### TASK GOAL
Given the listing below, write out exactly the lines starting with the line that has "q_ev(0, 2, 0)" and going on through the line that has "oTs[g] = oT", both kept.
*** Begin section ***
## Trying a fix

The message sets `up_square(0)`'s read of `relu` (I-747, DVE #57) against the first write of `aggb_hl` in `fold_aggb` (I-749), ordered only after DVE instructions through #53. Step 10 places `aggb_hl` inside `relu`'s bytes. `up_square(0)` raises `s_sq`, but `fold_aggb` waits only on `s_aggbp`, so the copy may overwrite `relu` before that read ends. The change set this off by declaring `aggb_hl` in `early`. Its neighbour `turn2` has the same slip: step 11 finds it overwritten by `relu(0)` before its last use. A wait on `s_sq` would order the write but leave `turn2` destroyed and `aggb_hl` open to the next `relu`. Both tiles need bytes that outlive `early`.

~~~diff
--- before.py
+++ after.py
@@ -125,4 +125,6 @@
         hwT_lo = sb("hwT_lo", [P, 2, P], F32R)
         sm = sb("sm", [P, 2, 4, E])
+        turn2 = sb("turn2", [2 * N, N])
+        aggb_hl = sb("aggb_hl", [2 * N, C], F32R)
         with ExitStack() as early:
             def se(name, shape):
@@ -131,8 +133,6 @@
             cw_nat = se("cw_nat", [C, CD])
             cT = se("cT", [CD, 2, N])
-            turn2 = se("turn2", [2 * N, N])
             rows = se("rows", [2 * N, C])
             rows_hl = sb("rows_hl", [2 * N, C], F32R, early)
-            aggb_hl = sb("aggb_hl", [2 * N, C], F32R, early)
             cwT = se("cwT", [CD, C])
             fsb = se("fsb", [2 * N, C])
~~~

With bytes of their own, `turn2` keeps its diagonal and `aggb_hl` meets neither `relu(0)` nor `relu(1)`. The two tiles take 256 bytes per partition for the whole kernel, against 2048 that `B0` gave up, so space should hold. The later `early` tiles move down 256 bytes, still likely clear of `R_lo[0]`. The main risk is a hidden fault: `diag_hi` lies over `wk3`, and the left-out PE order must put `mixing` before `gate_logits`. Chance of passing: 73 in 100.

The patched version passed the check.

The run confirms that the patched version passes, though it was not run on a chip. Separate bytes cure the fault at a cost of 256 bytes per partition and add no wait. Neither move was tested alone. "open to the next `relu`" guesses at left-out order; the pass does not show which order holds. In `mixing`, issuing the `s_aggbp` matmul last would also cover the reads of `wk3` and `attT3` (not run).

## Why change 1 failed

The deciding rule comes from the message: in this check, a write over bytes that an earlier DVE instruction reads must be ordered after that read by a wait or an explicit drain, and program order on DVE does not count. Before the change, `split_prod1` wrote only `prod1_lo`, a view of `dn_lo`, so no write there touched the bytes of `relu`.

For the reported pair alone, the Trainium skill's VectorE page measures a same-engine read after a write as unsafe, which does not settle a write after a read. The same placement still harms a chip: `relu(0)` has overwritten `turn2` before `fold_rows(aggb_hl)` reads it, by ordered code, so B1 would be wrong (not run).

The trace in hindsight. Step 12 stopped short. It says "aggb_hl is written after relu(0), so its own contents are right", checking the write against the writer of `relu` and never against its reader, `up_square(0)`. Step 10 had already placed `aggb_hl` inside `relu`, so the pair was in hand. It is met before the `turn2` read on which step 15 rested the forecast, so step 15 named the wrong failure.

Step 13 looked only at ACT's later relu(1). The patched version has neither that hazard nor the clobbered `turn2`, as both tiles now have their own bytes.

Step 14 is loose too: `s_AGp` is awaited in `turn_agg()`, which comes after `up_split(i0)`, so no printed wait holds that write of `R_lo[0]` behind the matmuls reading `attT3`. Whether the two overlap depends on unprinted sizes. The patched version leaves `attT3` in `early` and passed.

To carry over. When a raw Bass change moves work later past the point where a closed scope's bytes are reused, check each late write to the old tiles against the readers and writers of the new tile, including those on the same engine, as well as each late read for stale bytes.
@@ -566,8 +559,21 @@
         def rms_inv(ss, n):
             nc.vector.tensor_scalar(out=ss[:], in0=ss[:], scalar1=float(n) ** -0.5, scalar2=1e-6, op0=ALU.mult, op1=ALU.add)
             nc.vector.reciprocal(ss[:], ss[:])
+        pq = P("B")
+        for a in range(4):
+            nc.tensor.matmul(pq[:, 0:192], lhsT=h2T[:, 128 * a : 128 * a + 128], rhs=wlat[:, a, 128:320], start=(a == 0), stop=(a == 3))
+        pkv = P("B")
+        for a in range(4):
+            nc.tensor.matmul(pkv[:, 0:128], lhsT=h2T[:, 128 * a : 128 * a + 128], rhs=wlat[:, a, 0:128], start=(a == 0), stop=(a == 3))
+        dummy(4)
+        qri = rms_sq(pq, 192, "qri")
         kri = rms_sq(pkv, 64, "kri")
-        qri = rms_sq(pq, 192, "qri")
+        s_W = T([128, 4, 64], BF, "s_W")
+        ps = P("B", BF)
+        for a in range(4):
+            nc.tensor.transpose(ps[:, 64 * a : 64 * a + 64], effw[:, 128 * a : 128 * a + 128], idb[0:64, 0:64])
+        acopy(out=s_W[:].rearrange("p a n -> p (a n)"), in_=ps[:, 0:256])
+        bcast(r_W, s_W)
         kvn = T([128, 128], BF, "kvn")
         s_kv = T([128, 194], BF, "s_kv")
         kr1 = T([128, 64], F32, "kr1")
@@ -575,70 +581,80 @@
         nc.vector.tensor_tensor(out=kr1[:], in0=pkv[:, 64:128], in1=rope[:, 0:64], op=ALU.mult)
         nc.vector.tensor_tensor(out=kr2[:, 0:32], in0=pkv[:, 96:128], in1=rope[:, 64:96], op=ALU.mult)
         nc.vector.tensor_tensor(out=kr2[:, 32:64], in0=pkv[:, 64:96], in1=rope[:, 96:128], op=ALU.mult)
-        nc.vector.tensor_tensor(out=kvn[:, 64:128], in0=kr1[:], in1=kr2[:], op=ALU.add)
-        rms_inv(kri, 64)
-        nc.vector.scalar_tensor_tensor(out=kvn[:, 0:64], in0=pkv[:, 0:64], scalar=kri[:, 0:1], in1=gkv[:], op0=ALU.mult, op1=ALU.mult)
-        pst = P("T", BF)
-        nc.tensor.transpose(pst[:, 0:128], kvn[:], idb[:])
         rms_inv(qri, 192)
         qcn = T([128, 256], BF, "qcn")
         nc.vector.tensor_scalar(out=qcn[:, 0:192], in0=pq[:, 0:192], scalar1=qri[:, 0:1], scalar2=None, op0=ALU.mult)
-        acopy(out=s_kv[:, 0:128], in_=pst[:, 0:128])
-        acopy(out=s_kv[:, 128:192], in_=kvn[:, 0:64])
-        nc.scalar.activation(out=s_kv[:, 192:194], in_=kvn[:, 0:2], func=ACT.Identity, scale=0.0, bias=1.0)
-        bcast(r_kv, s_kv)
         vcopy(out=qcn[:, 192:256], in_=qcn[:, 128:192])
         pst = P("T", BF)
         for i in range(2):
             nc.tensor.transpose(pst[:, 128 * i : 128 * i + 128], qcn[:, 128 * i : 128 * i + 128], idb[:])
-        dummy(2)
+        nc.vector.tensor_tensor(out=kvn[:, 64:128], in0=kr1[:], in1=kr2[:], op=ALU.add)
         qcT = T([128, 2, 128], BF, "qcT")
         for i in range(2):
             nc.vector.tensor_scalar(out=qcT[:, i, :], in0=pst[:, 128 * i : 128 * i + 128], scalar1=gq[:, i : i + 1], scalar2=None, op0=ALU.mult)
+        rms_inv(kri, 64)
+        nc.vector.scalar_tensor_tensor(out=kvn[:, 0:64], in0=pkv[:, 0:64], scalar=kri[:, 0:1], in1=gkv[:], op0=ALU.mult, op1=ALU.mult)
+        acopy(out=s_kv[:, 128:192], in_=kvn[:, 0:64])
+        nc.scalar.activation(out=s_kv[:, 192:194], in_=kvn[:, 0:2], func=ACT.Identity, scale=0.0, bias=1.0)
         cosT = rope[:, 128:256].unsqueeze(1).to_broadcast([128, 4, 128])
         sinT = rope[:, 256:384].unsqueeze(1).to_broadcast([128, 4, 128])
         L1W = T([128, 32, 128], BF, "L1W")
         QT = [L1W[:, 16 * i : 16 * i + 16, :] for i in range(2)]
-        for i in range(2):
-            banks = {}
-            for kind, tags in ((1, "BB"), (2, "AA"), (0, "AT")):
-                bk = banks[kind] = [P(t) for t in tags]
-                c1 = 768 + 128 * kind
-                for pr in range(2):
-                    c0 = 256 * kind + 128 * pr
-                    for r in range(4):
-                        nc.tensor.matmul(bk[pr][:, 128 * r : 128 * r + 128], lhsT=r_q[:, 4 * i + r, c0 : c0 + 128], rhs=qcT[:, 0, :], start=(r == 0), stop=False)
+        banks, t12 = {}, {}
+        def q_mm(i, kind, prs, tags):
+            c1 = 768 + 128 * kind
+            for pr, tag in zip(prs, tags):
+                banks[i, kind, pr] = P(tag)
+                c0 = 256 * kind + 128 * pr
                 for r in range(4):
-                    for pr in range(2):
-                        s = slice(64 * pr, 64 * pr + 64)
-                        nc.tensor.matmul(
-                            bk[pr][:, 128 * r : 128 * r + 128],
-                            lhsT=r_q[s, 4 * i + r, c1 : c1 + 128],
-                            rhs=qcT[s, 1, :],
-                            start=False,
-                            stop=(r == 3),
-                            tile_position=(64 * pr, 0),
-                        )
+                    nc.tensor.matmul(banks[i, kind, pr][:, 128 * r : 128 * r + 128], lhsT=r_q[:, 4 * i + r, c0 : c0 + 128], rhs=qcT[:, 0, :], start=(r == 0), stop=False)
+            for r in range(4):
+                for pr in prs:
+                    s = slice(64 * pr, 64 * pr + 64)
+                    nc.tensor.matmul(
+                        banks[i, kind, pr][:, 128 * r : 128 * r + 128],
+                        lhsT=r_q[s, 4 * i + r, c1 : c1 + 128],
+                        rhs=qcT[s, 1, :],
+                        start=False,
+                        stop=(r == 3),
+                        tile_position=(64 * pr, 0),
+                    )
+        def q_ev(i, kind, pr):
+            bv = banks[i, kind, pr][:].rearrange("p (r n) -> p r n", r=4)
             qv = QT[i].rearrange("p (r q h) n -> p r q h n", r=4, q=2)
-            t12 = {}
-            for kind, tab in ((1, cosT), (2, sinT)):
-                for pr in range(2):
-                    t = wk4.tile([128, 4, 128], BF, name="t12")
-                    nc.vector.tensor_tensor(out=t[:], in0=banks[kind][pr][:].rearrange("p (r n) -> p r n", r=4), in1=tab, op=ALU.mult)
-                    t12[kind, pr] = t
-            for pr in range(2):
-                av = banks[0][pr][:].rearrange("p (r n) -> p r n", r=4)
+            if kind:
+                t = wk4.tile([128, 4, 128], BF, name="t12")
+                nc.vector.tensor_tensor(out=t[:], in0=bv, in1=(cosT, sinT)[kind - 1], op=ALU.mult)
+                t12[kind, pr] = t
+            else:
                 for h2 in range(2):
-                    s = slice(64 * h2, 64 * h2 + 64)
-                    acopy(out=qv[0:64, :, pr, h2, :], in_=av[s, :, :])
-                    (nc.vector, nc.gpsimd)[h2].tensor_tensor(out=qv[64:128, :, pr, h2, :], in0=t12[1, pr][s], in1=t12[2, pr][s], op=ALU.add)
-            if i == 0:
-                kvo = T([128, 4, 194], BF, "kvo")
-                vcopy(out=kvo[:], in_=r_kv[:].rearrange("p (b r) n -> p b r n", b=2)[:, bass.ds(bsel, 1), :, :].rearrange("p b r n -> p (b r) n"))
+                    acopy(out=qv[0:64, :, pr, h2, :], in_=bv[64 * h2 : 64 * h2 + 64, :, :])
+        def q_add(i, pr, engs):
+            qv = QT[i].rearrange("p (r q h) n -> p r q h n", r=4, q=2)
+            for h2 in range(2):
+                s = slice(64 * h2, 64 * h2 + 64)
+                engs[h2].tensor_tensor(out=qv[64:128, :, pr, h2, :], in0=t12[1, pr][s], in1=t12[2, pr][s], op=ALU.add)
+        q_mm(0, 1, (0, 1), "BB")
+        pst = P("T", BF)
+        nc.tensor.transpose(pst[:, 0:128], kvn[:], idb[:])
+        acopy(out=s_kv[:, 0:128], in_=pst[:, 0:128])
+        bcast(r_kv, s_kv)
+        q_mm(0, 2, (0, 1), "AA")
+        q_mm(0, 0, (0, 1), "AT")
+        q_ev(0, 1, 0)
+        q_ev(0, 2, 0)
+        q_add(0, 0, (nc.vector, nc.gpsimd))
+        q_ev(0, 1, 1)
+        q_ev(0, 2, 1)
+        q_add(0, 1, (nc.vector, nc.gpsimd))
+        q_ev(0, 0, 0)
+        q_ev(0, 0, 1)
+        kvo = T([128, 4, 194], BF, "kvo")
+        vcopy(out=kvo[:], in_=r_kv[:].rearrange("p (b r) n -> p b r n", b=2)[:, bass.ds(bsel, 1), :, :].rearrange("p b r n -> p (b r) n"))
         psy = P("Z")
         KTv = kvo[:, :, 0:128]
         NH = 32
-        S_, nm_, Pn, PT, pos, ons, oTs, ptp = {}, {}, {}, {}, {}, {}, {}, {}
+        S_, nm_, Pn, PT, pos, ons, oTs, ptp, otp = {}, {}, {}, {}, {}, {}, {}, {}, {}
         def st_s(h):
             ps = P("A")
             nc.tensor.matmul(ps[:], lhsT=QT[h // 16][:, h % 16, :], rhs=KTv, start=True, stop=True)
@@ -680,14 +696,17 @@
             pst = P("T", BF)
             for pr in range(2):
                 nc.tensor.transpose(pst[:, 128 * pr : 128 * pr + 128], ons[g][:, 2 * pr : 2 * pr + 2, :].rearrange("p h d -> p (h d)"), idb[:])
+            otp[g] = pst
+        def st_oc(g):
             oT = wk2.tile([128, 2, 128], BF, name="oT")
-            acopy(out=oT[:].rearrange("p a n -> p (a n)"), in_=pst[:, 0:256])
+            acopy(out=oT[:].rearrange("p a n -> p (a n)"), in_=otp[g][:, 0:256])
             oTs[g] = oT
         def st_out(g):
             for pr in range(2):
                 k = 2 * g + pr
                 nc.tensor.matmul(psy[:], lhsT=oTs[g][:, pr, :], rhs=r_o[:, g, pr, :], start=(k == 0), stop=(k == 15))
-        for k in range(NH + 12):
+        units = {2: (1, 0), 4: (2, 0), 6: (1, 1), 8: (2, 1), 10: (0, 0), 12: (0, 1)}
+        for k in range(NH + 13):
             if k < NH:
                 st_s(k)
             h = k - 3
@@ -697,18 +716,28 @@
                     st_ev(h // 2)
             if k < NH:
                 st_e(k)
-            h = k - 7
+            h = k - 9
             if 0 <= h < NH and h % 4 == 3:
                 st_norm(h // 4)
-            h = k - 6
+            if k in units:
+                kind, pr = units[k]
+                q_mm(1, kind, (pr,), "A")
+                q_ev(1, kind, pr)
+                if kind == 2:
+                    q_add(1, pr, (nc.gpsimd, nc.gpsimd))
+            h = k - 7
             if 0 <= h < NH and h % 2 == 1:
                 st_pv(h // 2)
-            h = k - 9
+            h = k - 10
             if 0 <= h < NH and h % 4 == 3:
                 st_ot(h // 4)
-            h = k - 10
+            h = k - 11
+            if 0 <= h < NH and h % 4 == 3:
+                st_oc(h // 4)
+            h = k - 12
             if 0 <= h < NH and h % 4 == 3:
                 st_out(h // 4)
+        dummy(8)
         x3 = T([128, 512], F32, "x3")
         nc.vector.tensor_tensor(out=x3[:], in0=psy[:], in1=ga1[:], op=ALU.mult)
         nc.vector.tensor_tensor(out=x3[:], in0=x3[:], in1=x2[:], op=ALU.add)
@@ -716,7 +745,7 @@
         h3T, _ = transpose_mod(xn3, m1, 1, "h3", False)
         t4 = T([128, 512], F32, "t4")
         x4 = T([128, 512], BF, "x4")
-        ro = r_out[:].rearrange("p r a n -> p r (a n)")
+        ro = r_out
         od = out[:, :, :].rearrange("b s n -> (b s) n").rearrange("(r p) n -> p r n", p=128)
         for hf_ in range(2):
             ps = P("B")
*** End section ***
### YOUR RESPONSE
+        q_ev(0, 2, 0)
+        q_add(0, 0, (nc.vector, nc.gpsimd))
+        q_ev(0, 1, 1)
+        q_ev(0, 2, 1)
+        q_add(0, 1, (nc.vector, nc.gpsimd))
+        q_ev(0, 0, 0)
+        q_ev(0, 0, 1)
+        kvo = T([128, 4, 194], BF, "kvo")
+        vcopy(out=kvo[:], in_=r_kv[:].rearrange("p (b r) n -> p b r n", b=2)[:, bass.ds(bsel, 1), :, :].rearrange("p b r n -> p (b r) n"))
         psy = P("Z")
         KTv = kvo[:, :, 0:128]
         NH = 32
-        S_, nm_, Pn, PT, pos, ons, oTs, ptp = {}, {}, {}, {}, {}, {}, {}, {}
+        S_, nm_, Pn, PT, pos, ons, oTs, ptp, otp = {}, {}, {}, {}, {}, {}, {}, {}, {}
         def st_s(h):
             ps = P("A")
             nc.tensor.matmul(ps[:], lhsT=QT[h // 16][:, h % 16, :], rhs=KTv, start=True, stop=True)
@@ -680,14 +696,17 @@
             pst = P("T", BF)
             for pr in range(2):
                 nc.tensor.transpose(pst[:, 128 * pr : 128 * pr + 128], ons[g][:, 2 * pr : 2 * pr + 2, :].rearrange("p h d -> p (h d)"), idb[:])
+            otp[g] = pst
+        def st_oc(g):
             oT = wk2.tile([128, 2, 128], BF, name="oT")
-            acopy(out=oT[:].rearrange("p a n -> p (a n)"), in_=pst[:, 0:256])
+            acopy(out=oT[:].rearrange("p a n -> p (a n)"), in_=otp[g][:, 0:256])
             oTs[g] = oT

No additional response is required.